The New York Herald, while it hasn't much affection for Mr. Foote, hopes something may result from his speeches. It says:

‘ He never was a man of much weight either in Washington or in Richmond; but his late tirade may do something towards opening the eyes of the benighted people of the South to the true state of affairs. It is but the beginning of the end.

’ The Norfold Old Dominion, a Yankee journal, in noticing the assault of Mr. Foote, in the House of Representatives, upon President Davis, says:

‘ No man is so fitted for his place as Jeff. Davis No other man in the South could have done so much, and with so limited resources have inaugurated so gigantic a rebellion. Davis is bold, fearless, possessed of rare military and executive ability, and in every respect is just the man for the rebels. He had as much, and still has as much, if not more, to lose in the collapse of the rebellion than any other man. To the success of his cause he has devoted all the energies of his mind and body.

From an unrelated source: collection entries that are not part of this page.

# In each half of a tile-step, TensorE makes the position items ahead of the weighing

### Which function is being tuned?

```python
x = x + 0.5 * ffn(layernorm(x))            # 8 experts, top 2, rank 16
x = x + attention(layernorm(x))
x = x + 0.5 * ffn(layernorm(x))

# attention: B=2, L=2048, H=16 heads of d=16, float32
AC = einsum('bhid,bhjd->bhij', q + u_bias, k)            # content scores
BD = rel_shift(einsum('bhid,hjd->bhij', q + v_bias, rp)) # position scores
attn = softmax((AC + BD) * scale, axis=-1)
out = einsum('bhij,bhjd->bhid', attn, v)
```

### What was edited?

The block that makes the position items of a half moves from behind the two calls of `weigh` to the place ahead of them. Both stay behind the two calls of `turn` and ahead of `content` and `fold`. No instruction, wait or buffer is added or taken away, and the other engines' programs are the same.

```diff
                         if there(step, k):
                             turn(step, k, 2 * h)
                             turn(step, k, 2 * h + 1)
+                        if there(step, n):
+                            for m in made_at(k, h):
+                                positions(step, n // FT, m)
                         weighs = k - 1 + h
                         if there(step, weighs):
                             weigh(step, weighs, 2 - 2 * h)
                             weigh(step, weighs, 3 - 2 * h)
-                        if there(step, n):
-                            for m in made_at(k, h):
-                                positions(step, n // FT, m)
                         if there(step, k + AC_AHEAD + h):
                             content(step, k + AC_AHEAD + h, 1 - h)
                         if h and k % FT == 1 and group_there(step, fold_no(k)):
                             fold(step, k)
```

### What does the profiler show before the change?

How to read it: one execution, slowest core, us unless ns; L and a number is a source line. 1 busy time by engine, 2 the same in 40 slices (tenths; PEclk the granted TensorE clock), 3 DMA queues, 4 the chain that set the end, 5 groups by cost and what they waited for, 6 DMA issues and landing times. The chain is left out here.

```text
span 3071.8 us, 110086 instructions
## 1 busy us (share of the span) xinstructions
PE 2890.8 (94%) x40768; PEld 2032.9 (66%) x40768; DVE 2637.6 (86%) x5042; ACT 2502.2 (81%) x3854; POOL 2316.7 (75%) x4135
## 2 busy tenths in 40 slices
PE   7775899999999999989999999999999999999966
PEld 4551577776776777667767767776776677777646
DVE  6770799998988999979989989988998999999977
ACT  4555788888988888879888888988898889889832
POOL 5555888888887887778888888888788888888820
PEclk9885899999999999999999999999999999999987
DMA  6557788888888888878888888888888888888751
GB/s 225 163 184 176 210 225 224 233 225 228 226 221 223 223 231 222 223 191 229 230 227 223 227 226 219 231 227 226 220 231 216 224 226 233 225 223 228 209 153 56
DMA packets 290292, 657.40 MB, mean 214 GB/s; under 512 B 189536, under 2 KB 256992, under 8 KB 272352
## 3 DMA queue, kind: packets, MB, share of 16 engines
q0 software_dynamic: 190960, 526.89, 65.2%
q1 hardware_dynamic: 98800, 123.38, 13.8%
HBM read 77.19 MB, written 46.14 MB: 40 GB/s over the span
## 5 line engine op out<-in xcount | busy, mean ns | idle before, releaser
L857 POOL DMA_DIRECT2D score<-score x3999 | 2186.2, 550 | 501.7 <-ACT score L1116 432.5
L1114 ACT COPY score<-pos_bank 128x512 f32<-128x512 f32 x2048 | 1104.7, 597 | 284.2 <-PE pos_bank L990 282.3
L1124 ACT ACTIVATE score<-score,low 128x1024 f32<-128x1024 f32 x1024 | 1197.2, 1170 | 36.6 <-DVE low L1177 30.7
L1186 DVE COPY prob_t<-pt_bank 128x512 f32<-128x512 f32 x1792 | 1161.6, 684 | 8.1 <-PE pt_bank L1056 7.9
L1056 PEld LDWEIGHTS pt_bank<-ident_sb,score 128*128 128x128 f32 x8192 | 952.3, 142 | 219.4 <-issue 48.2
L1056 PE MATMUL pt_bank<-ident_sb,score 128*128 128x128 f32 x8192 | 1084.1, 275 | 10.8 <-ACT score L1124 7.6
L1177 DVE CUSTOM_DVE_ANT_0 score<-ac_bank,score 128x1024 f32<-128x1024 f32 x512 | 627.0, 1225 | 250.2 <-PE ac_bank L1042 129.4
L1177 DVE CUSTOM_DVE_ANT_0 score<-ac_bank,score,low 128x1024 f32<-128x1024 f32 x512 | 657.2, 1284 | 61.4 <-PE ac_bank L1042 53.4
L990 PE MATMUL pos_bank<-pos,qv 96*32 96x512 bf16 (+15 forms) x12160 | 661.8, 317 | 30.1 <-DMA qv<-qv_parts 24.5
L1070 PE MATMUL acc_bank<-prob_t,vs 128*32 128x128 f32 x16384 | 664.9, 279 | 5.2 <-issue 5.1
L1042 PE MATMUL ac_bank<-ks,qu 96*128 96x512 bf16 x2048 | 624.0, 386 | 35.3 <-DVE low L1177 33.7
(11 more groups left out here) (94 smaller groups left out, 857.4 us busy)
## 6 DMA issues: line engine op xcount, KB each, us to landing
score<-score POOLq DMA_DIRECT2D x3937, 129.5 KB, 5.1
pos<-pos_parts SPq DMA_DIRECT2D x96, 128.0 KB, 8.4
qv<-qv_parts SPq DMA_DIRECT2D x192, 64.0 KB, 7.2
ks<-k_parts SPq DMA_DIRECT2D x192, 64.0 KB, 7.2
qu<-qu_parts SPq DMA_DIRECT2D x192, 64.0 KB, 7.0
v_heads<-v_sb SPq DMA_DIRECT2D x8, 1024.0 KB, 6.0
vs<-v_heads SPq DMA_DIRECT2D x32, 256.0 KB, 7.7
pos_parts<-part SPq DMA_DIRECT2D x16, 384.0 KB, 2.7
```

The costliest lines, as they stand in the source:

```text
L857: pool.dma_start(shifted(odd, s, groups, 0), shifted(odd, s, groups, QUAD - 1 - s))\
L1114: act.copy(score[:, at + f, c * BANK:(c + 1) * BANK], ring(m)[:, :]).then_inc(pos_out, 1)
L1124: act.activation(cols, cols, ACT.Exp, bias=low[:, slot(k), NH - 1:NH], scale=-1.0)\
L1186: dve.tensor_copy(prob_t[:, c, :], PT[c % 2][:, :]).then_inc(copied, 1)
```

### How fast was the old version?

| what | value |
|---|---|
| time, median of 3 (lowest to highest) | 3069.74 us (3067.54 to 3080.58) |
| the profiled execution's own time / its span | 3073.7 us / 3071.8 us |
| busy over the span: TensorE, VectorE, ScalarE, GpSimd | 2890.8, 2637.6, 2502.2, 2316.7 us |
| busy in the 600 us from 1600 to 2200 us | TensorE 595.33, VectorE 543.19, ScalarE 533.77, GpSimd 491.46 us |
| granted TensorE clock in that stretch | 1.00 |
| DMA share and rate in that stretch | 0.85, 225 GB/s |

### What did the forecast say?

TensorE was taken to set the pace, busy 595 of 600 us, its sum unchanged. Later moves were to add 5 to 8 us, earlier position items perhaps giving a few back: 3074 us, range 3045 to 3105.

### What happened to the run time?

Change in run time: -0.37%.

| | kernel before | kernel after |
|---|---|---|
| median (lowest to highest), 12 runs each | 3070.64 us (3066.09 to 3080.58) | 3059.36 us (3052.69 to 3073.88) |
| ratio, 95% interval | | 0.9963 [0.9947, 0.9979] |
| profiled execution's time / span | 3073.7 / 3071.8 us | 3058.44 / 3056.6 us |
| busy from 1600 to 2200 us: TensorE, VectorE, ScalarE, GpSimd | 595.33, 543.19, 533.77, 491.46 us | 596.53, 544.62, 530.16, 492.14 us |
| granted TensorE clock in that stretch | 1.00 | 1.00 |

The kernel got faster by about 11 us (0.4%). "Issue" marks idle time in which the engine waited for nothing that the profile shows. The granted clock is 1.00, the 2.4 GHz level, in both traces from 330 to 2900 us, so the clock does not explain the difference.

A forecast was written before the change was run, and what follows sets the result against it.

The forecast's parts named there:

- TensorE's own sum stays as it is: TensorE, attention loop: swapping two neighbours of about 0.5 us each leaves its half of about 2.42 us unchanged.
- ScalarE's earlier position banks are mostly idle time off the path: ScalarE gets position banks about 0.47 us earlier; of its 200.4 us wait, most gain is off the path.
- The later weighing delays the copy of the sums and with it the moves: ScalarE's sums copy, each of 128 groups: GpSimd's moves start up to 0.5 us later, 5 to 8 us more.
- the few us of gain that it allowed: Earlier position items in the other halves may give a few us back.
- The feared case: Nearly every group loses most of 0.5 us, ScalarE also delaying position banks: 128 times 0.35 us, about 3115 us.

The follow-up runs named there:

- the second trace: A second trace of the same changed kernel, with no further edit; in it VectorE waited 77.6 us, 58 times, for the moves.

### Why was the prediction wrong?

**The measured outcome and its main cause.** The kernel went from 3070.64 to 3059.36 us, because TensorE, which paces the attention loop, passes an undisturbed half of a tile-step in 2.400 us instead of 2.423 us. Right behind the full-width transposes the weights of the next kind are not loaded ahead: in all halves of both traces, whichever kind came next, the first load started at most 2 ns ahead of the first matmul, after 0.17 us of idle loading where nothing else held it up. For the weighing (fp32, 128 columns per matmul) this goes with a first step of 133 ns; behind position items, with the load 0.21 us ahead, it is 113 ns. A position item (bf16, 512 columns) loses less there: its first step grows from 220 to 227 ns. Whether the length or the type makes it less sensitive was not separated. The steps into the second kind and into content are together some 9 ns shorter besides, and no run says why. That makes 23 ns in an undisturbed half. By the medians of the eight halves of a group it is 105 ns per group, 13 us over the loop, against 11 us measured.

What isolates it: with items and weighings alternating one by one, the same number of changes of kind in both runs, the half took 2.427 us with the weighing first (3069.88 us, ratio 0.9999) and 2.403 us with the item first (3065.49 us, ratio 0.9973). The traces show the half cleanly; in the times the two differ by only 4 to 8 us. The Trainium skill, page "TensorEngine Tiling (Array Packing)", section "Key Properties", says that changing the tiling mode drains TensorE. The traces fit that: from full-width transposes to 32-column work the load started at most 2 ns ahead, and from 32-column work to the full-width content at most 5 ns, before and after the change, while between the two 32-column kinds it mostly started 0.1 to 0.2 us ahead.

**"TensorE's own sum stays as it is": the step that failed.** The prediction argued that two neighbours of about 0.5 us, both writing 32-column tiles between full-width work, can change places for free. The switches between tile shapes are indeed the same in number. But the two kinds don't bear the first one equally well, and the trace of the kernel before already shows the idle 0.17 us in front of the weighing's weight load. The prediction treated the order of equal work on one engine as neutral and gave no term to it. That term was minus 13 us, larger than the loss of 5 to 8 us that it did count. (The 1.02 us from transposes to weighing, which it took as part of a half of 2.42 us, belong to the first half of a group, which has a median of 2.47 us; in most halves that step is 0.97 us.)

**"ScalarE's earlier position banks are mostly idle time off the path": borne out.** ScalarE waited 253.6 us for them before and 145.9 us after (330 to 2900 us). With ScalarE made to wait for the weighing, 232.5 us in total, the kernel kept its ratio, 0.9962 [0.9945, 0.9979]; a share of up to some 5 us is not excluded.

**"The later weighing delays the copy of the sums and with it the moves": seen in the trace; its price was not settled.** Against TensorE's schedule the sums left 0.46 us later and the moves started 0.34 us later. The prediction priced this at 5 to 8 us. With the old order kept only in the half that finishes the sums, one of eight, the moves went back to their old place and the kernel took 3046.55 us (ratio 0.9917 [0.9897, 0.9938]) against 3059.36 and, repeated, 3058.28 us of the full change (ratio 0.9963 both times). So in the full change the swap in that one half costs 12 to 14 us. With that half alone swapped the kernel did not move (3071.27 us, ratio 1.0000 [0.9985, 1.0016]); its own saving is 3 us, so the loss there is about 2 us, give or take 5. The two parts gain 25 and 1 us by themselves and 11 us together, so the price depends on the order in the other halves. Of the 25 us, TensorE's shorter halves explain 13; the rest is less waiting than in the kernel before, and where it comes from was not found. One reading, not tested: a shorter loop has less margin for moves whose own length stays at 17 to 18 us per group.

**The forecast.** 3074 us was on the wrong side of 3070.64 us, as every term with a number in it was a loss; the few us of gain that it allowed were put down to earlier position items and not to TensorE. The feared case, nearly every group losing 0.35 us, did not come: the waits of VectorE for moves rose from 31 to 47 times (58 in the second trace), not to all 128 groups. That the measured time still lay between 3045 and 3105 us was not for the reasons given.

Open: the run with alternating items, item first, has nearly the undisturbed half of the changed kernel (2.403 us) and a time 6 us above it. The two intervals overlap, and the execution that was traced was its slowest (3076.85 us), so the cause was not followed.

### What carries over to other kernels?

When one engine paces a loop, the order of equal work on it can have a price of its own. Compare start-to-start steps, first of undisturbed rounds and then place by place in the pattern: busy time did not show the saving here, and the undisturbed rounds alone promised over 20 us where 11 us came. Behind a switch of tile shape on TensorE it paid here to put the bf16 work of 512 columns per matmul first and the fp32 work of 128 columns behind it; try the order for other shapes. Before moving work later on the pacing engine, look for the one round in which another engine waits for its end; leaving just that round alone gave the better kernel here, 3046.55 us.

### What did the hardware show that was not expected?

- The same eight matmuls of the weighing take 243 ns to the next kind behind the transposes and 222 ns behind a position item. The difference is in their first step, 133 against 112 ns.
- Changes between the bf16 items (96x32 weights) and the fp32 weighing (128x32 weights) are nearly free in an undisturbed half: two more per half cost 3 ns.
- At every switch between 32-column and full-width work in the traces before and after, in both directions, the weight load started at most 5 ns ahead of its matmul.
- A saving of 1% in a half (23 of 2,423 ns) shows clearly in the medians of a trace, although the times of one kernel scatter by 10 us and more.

Let the loyal hearts rejoice in this significant fact. Every line written and every word spoken against the rebel President weakens the confidence of his people and undermines the foundation of his Government. Thus did the grumblers of the French Assembly prepare the way for the revolution which secured the fall of the tyrant Robespierre."


Peace rumors.

It is a noticeable fact that for a long time the word "peace" has hardly been heard in the South. In a brave nation, suffering and struggling for its independence, pouring out its blood like water for liberty, there is something grand in this stern silence. Among the chattering Yankees, however, the desire for peace cannot be concealed. The wish is father to a thousand rumors founded on absolutely nothing. A telegram dated Washington, the 13th inst., says:

‘ The Chronicle to-day publishes a rumor, which, though it is unable to verify, believes the truth by no means improbable, to the effect that Alexander H Stephens and five others had come down to Fortress Monroe under a flag of truce, with

proposals of peace; that they asked to be received in their official capacity as Commissioners from the Southern Confederacy; that their request was refused; but they were informed they would be listened to only as private citizens from Southern States. Inquiry was made this morning in a quarter where such a fact, if it existed, would probably be known, but nothing was obtained confirmatory of the rumor. If any Commissioner, or persons acting by authority of the rebel Government, made a visit to Fortress Monroe, it was upon another subject, namely, the exchange of prisoners, which, for certain reasons, is more probable than the rumor to which reference is made.

’ Upon the strength of the rumor it is considered how the "rebel" Government may be conferred with. Another telegram says:

‘ No Commissioners or proposals from the civil authorities at Richmond can be received here, as such a step would be equivalent to the recognition of the rebel Government. Whenever any similar proposition may be made by the military leaders, our authorities may receive them; but none can be allowed to enter our lines unless emanating from rebels in arms. This has been the policy of the Administration since the outbreak of the war, and there is no foundation for the belief that any departure will be made from it.